> [Activity]: Count the lines below that include the word "memset" and write that number alone.

Source records
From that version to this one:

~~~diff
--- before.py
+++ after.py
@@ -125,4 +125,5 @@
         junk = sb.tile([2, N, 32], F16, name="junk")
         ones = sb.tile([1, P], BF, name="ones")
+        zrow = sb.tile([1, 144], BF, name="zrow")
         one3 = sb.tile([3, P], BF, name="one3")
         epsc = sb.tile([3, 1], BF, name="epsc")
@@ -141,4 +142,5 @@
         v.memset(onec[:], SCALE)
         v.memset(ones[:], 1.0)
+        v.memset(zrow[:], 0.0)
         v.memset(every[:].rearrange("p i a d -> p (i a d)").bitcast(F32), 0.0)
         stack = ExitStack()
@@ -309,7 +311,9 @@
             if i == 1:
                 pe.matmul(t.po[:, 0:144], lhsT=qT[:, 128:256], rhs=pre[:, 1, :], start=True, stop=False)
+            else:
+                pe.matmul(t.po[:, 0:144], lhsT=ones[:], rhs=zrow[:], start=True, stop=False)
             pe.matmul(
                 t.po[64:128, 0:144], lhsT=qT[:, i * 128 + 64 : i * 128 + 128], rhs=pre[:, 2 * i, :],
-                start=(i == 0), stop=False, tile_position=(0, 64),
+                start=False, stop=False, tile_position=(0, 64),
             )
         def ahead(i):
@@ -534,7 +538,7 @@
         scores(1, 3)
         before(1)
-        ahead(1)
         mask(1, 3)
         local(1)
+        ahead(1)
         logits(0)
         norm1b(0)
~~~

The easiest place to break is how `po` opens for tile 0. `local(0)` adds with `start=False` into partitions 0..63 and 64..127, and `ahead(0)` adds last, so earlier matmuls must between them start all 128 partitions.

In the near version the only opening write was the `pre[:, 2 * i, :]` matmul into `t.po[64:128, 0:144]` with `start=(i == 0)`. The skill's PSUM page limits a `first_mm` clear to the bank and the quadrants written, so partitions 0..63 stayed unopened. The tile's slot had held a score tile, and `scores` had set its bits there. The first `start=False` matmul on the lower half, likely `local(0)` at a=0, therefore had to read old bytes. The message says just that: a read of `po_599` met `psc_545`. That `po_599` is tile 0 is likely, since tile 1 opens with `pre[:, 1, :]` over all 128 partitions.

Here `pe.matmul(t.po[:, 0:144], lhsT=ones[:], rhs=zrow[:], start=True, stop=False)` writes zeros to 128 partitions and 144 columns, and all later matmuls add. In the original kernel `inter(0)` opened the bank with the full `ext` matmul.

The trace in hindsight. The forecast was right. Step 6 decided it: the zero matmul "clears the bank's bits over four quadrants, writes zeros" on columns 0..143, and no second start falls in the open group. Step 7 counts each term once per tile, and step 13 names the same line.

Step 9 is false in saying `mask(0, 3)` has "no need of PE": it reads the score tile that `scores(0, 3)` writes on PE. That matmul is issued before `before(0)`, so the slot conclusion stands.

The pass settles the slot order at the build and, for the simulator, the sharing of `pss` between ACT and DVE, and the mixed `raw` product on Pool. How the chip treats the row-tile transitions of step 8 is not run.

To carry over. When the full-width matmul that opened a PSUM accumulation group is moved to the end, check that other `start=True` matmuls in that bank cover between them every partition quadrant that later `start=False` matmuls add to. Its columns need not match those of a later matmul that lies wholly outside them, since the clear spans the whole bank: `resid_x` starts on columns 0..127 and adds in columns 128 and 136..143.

> [Answer space]: 4